- _WHAT TO PRODUCE_
Find the line with "EPS = 1e-07" in the entries below. Repeat it, every following line, and the line with "limit = float(np.sqrt(6.0 / (D + D)))", exactly and with nothing added.

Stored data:
□ □ □ □ □ □ □
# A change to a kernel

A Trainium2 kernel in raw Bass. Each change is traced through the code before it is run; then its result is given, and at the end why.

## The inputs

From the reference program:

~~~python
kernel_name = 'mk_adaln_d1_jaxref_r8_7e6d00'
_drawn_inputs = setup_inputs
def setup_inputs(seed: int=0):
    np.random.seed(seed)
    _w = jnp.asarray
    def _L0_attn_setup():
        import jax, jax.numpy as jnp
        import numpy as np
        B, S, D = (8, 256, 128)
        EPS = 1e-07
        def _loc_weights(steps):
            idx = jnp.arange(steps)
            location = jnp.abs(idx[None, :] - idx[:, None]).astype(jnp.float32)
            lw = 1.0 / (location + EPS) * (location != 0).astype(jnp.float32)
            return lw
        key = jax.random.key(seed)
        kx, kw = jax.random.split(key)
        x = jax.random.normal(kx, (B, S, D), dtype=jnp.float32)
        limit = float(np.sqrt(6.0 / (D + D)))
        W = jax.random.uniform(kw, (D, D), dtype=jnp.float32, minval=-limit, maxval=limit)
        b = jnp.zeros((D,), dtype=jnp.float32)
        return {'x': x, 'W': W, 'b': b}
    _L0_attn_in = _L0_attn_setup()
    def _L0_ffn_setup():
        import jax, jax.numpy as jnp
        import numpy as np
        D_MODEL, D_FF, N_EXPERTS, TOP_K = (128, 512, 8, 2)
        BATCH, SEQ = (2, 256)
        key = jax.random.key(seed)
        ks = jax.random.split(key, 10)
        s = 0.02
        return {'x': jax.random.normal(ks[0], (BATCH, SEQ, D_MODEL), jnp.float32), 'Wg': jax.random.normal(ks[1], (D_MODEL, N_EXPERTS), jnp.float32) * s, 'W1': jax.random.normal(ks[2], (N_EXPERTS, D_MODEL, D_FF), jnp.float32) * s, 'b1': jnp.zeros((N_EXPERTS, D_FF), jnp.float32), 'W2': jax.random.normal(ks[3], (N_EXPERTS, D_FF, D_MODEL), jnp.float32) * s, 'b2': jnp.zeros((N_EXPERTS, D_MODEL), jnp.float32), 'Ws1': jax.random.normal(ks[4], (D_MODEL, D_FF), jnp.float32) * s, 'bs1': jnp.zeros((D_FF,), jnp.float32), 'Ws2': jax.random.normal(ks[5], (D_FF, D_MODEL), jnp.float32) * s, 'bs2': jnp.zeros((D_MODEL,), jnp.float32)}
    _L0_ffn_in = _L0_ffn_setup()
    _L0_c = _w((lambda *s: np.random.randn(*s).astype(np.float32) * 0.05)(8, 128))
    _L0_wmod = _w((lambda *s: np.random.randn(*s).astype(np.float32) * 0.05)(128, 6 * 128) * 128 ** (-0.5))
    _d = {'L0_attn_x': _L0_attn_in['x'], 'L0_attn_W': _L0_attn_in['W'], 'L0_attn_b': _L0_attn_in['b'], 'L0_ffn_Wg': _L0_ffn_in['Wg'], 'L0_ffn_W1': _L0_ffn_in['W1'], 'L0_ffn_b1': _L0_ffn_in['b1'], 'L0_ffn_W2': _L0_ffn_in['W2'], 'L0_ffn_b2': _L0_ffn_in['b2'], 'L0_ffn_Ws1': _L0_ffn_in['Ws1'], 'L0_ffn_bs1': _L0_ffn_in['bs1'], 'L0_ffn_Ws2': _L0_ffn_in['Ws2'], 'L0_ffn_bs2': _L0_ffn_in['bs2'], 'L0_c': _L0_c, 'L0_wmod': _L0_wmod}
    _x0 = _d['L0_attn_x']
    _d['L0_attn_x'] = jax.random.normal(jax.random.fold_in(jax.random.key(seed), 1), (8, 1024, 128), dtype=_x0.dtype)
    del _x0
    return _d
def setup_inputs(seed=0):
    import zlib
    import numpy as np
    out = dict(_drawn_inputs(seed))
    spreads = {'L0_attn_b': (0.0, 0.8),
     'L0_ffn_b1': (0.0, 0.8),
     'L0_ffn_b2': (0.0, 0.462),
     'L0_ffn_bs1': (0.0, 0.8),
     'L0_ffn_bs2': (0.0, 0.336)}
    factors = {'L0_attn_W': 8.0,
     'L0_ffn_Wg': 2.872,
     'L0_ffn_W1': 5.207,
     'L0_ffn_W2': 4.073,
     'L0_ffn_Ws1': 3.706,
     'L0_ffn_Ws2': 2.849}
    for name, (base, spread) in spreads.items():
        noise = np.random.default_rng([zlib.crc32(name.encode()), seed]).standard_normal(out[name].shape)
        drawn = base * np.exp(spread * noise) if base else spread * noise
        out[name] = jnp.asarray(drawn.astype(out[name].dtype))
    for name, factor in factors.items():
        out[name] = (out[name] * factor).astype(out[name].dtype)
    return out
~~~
□ □ □ □ □ □ □
- _RESPONSE BELOW_
        EPS = 1e-07
        def _loc_weights(steps):
            idx = jnp.arange(steps)
            location = jnp.abs(idx[None, :] - idx[:, None]).astype(jnp.float32)
            lw = 1.0 / (location + EPS) * (location != 0).astype(jnp.float32)
            return lw
        key = jax.random.key(seed)
        kx, kw = jax.random.split(key)
        x = jax.random.normal(kx, (B, S, D), dtype=jnp.float32)
        limit = float(np.sqrt(6.0 / (D + D)))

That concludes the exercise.